When they arrived at Rosemary’s house, she took the
girl up to her bedroom and made her sit near the fire on a comfortable chair.
Rosemary even had to help her take off her coat and hat, because she was very
weak, but threw them on the floor. The poor girl cried and complained that life
was too hard and that she was so tired of living. Then Rosemary consoled her
and asked her servant to bring some food and tea.
When she was going to begin asking the girl about her
life, her husband Philip came in. He was astonished to see the girl in his
wife’s room, and he asked her to go to the library, where he tried to tell her that
she couldn’t have a stranger in the house. Facing a refusal, he used the old
jealousy trick and he praised the girl’s beauty. So Rosemary went out of the
library, took three pounds, gave them to the girl and sent her away.
Afterwards, Rosemary dressed up, put on some makeup and
tried to attract the attention of her husband. At the end, Rosemary didn’t know
if she was pretty enough for him, and she wasn’t sure if Philip loved her
either.
Some Reflections
Rosemary is also a prototype of jealousy and insecurity. When Philips praises the girl’s beauty, she forgets her good intentions and sends the girl away.
QUESTIONS
-The protagonist says “I hate lilac”. And the attendant “put the lilac out of sight”. So strong of the power of money? Can you give some more curious examples?
-Remember the seller in the “antique shop”: can you give some tips as to how to be a very good shopkeeper?
-Why would / wouldn’t you buy second hand things?
-What do you think of philanthropy? Do you think it’s a way to help poor people, or you think it’s useless for the poor and hypocrisy for the donor?

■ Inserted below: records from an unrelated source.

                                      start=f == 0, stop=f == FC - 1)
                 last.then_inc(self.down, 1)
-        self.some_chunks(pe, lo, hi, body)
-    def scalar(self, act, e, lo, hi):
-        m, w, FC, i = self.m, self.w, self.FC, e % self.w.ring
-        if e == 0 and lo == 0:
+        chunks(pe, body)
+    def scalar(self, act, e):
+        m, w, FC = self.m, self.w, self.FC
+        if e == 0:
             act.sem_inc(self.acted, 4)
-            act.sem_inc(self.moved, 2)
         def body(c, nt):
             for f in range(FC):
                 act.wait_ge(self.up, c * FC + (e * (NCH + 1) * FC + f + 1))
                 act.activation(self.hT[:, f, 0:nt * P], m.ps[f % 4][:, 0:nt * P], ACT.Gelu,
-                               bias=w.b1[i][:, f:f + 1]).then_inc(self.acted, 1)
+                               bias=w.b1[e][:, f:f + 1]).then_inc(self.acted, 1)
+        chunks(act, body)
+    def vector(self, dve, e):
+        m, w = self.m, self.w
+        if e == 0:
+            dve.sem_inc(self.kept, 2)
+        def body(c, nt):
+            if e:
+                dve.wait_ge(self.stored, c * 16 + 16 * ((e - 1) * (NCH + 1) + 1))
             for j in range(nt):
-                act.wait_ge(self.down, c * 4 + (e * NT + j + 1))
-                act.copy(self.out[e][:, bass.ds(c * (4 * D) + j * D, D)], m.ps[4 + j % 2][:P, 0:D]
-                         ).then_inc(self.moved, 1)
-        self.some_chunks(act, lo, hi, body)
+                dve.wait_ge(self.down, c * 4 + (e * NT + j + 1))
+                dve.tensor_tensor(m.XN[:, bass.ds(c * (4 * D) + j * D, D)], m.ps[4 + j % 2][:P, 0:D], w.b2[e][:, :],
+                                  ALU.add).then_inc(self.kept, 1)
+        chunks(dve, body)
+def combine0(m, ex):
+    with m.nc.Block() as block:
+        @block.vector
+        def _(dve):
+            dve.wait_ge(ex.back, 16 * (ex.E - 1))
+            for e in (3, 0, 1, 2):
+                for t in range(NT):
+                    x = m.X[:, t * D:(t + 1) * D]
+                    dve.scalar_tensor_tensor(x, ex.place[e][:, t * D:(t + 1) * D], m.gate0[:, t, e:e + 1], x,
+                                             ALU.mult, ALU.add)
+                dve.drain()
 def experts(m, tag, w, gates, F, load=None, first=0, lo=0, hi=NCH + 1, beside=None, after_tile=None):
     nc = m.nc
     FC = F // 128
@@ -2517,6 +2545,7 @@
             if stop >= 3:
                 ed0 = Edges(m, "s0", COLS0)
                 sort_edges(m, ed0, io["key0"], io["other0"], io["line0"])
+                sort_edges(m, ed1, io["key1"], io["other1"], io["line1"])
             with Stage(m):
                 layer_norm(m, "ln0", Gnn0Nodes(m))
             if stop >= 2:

-Are all the women sisters (in their fight for their rights)?
-Are rich people more natural than poor people? Do you think very rich people belong to another species? Is it easy to recognize them?
-“If people wanted helping, they must respond a little”. How true is this sentence? Must you always accept charity?
-Is being very formal a feature of rich people, like when Philip says “Oh, what’s happened? Previous engagement?”